EXERCISE REQUIREMENTS>
Find the word "inputs" in the data below and copy each line that holds it.

(Source records)
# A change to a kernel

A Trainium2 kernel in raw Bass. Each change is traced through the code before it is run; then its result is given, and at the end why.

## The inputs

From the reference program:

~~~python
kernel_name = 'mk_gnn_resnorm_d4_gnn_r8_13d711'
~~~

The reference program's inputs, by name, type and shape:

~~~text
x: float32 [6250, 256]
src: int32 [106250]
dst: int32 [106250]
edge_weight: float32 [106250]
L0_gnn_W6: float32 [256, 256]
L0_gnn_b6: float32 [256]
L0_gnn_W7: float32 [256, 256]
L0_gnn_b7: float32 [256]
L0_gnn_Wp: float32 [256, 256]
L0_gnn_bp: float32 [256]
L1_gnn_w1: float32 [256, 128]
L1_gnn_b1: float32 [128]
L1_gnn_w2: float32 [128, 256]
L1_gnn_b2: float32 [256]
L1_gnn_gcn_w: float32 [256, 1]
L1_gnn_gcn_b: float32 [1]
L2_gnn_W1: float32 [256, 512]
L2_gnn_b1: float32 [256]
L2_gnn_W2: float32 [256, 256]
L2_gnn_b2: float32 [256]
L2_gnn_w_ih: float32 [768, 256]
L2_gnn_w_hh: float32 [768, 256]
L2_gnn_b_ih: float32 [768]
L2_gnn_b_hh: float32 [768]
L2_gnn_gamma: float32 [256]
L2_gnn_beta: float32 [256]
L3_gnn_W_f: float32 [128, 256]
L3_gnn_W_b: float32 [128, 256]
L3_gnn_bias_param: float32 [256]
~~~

ANSWER SPACE>
## The inputs
The reference program's inputs, by name, type and shape:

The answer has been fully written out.